[Records supplied]
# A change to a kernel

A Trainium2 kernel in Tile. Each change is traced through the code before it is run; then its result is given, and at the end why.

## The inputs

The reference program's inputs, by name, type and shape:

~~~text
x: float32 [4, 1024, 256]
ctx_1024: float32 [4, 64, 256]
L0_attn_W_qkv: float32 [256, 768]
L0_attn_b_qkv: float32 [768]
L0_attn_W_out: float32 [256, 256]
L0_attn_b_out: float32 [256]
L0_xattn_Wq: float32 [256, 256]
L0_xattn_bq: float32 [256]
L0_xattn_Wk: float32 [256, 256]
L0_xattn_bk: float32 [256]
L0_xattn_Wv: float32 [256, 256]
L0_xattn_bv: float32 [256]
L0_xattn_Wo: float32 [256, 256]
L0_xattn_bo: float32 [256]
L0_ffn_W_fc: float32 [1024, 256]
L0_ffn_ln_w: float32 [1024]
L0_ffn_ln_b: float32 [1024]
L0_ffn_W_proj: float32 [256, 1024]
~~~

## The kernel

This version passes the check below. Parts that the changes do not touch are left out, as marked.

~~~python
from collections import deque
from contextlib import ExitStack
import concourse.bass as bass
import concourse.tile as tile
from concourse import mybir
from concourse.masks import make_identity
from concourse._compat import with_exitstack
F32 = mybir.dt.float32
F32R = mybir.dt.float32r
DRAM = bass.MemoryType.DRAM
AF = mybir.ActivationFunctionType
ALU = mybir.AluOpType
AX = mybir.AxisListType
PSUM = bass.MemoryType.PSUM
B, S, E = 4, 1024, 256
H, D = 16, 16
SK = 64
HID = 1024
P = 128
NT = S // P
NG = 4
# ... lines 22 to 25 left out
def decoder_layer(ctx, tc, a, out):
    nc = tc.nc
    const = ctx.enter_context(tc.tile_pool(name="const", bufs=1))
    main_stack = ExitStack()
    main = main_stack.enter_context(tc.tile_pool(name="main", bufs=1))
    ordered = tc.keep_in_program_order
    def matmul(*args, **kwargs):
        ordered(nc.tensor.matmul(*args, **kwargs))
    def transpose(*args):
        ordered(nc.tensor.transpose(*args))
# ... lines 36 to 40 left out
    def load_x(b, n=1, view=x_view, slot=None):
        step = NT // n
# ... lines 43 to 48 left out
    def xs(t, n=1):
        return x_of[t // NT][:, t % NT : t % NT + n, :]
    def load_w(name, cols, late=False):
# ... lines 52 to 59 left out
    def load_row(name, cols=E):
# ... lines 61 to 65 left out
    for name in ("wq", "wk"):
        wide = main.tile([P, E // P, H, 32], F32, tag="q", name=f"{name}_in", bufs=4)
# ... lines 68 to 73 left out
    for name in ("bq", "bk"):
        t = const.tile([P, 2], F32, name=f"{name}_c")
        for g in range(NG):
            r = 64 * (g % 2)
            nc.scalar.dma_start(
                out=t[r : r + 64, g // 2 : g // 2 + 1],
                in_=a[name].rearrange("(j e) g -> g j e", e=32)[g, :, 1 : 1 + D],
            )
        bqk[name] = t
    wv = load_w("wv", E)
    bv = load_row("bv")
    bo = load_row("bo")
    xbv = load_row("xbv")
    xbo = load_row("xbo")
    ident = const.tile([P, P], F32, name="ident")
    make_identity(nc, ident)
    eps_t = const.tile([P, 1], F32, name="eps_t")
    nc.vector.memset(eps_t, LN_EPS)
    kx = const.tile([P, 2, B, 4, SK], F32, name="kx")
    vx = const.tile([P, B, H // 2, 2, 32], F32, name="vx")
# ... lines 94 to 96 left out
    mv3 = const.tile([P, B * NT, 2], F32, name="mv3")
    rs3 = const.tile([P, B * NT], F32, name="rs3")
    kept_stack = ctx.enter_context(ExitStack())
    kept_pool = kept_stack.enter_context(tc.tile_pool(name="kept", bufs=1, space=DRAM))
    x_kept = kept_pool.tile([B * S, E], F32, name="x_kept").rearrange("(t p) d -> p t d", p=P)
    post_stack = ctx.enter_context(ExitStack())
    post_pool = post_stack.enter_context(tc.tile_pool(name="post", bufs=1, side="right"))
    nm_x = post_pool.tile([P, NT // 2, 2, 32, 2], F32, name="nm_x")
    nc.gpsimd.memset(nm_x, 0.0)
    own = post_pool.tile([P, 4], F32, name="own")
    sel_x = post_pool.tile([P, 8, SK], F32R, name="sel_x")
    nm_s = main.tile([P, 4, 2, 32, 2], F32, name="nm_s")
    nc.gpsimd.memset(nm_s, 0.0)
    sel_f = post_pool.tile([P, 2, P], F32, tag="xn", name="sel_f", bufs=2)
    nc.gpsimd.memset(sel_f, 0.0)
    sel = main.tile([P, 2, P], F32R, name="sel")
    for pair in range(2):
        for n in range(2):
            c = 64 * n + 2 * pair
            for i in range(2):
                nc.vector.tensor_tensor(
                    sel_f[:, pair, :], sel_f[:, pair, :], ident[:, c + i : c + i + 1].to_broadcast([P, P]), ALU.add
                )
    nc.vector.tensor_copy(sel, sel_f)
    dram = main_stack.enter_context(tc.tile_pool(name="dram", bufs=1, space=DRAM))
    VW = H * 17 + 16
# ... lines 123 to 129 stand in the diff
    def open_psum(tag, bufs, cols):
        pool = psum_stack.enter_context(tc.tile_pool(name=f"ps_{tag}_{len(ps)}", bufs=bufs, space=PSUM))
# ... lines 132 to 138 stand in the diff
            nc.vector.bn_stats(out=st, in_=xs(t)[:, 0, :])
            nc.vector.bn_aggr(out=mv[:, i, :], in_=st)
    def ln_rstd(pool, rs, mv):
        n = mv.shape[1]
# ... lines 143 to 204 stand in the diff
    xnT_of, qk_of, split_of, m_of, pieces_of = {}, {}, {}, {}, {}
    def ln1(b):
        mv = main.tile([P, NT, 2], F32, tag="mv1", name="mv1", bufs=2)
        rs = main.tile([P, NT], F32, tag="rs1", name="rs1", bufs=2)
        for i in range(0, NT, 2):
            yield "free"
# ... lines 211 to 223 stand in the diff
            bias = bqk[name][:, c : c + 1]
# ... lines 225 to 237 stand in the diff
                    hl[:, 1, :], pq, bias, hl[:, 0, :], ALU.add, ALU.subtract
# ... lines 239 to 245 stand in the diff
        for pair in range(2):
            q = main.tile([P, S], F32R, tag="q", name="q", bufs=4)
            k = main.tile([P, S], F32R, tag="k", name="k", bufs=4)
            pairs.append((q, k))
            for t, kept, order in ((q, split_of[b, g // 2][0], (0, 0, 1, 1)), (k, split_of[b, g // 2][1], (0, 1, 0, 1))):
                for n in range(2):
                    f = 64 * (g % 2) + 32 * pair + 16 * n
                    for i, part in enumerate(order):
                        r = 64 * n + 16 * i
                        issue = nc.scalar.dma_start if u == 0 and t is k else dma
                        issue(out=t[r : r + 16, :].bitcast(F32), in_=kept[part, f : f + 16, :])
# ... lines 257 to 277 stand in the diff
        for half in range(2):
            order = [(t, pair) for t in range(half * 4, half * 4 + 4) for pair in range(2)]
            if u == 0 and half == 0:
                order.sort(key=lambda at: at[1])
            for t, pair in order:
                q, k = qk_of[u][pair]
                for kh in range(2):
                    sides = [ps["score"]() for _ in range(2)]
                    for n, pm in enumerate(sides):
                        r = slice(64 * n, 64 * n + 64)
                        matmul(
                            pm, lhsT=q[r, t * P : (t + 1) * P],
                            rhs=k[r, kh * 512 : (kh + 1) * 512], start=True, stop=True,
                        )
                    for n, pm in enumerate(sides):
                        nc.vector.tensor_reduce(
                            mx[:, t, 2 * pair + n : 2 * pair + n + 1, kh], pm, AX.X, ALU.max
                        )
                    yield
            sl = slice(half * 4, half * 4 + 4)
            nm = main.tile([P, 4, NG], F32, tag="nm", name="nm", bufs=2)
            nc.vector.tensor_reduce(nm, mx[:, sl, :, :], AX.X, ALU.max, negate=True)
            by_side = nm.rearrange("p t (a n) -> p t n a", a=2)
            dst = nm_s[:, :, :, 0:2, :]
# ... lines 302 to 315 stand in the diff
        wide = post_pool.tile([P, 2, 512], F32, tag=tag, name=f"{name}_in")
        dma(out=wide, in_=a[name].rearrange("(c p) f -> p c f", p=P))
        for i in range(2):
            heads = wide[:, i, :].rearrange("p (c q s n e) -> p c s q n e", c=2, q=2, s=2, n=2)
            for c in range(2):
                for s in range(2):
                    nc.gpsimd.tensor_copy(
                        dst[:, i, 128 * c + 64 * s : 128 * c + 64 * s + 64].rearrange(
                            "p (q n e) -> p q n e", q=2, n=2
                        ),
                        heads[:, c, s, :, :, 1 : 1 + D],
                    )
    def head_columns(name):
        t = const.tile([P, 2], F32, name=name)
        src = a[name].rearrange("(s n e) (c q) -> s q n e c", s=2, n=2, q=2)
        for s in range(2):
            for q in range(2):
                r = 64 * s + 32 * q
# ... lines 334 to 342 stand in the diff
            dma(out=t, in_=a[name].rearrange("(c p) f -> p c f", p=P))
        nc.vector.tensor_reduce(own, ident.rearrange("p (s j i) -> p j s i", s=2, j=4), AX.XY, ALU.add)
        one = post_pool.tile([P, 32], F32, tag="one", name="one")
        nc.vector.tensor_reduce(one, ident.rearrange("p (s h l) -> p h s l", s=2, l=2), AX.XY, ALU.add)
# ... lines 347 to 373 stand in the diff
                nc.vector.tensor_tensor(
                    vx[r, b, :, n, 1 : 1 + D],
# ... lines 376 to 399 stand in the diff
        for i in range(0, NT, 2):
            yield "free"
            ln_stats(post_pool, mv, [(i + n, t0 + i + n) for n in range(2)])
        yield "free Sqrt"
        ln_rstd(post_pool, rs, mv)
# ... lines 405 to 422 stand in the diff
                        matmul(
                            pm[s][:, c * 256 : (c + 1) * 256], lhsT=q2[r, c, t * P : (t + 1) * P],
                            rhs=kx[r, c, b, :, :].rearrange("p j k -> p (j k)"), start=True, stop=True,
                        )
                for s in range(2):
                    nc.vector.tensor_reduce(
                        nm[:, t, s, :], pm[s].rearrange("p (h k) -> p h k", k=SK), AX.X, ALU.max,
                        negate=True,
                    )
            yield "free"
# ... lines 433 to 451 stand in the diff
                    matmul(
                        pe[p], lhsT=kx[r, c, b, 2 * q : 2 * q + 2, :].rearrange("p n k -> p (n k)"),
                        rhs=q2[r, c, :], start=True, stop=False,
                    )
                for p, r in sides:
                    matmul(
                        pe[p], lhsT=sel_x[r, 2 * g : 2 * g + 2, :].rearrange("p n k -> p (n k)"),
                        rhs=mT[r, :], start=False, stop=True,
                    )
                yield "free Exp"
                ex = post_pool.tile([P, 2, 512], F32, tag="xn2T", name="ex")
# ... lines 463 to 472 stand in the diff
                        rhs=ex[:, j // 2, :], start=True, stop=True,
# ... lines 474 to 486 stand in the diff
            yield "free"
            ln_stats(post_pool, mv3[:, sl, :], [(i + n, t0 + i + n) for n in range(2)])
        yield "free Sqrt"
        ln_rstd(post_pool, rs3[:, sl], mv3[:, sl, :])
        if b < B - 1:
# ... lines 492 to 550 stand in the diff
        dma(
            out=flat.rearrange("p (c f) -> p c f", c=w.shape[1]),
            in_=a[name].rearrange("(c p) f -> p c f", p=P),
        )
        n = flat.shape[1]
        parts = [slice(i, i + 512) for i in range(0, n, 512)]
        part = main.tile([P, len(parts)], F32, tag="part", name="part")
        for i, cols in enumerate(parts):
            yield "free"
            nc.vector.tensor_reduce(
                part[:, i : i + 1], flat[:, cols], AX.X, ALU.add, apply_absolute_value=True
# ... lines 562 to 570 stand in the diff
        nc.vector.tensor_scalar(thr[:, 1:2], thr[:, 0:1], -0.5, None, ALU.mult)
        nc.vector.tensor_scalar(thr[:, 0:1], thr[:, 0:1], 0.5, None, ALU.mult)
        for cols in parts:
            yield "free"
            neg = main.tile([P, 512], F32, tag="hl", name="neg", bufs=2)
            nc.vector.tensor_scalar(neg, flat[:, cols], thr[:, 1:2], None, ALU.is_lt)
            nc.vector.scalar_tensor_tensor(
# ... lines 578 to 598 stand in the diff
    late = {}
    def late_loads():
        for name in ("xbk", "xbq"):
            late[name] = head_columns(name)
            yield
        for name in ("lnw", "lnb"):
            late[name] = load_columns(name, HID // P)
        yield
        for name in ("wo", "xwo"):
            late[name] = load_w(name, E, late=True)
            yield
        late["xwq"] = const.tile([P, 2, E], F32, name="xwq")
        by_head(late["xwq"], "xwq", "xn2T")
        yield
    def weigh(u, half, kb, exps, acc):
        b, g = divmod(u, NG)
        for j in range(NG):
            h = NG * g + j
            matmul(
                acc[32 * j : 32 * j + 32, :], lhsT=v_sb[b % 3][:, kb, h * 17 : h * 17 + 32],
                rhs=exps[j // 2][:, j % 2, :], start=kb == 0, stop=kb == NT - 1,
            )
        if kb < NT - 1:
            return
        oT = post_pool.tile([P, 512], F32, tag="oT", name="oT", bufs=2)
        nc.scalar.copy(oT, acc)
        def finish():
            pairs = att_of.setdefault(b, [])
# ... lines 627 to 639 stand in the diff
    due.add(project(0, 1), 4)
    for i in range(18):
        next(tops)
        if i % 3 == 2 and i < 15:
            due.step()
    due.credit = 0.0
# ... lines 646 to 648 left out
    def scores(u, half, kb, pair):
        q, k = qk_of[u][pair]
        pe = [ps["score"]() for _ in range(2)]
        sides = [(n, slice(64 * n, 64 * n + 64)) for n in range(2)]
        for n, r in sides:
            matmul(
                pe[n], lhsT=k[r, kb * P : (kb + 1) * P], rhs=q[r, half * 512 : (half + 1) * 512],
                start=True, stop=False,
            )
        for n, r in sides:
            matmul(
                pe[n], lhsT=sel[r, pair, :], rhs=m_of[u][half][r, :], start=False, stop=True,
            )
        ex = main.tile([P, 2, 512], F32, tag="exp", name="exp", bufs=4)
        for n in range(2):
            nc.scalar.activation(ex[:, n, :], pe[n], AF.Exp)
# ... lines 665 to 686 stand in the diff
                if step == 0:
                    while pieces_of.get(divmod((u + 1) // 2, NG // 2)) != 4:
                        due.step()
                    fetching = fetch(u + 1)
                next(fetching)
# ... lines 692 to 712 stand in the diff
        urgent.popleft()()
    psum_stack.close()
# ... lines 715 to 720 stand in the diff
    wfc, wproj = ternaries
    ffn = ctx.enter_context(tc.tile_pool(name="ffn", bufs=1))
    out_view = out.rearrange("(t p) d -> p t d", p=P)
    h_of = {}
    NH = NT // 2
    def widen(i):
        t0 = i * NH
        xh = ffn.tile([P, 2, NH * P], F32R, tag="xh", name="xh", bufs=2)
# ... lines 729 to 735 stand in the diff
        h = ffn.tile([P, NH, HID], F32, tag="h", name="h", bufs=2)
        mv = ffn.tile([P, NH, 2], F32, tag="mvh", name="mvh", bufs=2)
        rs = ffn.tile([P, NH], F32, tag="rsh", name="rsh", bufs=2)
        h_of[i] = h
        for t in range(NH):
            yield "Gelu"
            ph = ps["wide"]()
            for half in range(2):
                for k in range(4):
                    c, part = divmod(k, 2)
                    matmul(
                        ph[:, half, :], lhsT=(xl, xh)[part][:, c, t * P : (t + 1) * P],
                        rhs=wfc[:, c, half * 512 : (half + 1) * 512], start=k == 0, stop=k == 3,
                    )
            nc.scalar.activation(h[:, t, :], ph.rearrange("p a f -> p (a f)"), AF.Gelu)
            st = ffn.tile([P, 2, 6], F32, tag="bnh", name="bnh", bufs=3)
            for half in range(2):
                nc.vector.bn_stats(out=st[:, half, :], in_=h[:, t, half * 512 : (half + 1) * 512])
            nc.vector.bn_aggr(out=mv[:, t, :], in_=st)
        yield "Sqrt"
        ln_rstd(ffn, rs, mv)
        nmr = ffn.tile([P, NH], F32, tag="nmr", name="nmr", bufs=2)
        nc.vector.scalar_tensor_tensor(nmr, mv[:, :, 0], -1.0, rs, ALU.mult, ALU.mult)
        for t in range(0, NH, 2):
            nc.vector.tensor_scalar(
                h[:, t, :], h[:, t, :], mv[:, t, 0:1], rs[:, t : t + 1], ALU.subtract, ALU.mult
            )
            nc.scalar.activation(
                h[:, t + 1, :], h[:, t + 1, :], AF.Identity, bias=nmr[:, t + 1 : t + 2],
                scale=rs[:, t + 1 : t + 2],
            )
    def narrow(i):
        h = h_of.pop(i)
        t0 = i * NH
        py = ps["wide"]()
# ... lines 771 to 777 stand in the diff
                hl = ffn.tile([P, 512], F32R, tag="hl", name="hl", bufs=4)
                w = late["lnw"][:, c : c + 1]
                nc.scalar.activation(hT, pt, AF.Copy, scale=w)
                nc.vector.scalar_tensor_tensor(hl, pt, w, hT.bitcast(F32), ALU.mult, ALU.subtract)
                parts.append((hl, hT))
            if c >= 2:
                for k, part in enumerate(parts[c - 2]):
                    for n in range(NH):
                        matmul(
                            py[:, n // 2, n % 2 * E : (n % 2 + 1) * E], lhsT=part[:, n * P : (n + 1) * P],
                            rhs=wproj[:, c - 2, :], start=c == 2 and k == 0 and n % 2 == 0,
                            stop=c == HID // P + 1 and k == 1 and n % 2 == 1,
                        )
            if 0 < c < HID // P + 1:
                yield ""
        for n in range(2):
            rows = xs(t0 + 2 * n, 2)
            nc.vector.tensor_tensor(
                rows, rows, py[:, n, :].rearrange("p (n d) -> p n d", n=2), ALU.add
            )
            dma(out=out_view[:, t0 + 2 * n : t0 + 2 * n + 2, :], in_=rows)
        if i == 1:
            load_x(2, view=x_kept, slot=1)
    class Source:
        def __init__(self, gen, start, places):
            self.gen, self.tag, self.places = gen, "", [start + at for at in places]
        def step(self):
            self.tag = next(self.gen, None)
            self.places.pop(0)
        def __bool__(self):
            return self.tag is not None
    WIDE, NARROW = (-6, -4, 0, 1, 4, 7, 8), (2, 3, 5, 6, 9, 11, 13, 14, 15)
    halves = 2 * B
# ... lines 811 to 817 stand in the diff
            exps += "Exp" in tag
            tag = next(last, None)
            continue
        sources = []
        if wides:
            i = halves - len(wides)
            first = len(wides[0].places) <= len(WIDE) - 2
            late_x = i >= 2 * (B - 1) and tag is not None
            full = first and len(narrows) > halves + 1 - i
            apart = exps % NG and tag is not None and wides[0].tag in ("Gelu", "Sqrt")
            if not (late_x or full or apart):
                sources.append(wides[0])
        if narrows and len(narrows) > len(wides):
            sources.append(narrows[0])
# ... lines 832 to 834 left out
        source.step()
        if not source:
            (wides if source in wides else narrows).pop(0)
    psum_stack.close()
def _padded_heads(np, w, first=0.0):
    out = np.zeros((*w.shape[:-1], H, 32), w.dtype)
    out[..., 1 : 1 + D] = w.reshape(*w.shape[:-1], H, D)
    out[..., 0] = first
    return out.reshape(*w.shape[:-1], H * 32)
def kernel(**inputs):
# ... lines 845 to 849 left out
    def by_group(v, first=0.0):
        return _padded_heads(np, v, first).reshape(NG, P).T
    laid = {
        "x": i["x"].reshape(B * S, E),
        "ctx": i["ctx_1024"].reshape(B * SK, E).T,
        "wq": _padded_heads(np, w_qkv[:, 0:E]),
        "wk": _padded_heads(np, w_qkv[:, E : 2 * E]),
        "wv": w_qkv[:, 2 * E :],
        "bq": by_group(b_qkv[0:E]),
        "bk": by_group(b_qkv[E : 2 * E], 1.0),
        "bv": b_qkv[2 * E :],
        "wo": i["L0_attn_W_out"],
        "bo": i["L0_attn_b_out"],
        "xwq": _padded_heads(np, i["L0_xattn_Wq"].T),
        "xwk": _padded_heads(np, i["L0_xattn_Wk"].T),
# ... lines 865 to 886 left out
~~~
[/Records supplied]
What the task asks
Return the span of lines in the data above that opens at the line with "late[name] = head_columns(name)" and closes at the line with "wfc, wproj = ternaries", exactly, ends included, nothing else.

The completed task
            late[name] = head_columns(name)
            yield
        for name in ("lnw", "lnb"):
            late[name] = load_columns(name, HID // P)
        yield
        for name in ("wo", "xwo"):
            late[name] = load_w(name, E, late=True)
            yield
        late["xwq"] = const.tile([P, 2, E], F32, name="xwq")
        by_head(late["xwq"], "xwq", "xn2T")
        yield
    def weigh(u, half, kb, exps, acc):
        b, g = divmod(u, NG)
        for j in range(NG):
            h = NG * g + j
            matmul(
                acc[32 * j : 32 * j + 32, :], lhsT=v_sb[b % 3][:, kb, h * 17 : h * 17 + 32],
                rhs=exps[j // 2][:, j % 2, :], start=kb == 0, stop=kb == NT - 1,
            )
        if kb < NT - 1:
            return
        oT = post_pool.tile([P, 512], F32, tag="oT", name="oT", bufs=2)
        nc.scalar.copy(oT, acc)
        def finish():
            pairs = att_of.setdefault(b, [])
# ... lines 627 to 639 stand in the diff
    due.add(project(0, 1), 4)
    for i in range(18):
        next(tops)
        if i % 3 == 2 and i < 15:
            due.step()
    due.credit = 0.0
# ... lines 646 to 648 left out
    def scores(u, half, kb, pair):
        q, k = qk_of[u][pair]
        pe = [ps["score"]() for _ in range(2)]
        sides = [(n, slice(64 * n, 64 * n + 64)) for n in range(2)]
        for n, r in sides:
            matmul(
                pe[n], lhsT=k[r, kb * P : (kb + 1) * P], rhs=q[r, half * 512 : (half + 1) * 512],
                start=True, stop=False,
            )
        for n, r in sides:
            matmul(
                pe[n], lhsT=sel[r, pair, :], rhs=m_of[u][half][r, :], start=False, stop=True,
            )
        ex = main.tile([P, 2, 512], F32, tag="exp", name="exp", bufs=4)
        for n in range(2):
            nc.scalar.activation(ex[:, n, :], pe[n], AF.Exp)
# ... lines 665 to 686 stand in the diff
                if step == 0:
                    while pieces_of.get(divmod((u + 1) // 2, NG // 2)) != 4:
                        due.step()
                    fetching = fetch(u + 1)
                next(fetching)
# ... lines 692 to 712 stand in the diff
        urgent.popleft()()
    psum_stack.close()
# ... lines 715 to 720 stand in the diff
    wfc, wproj = ternaries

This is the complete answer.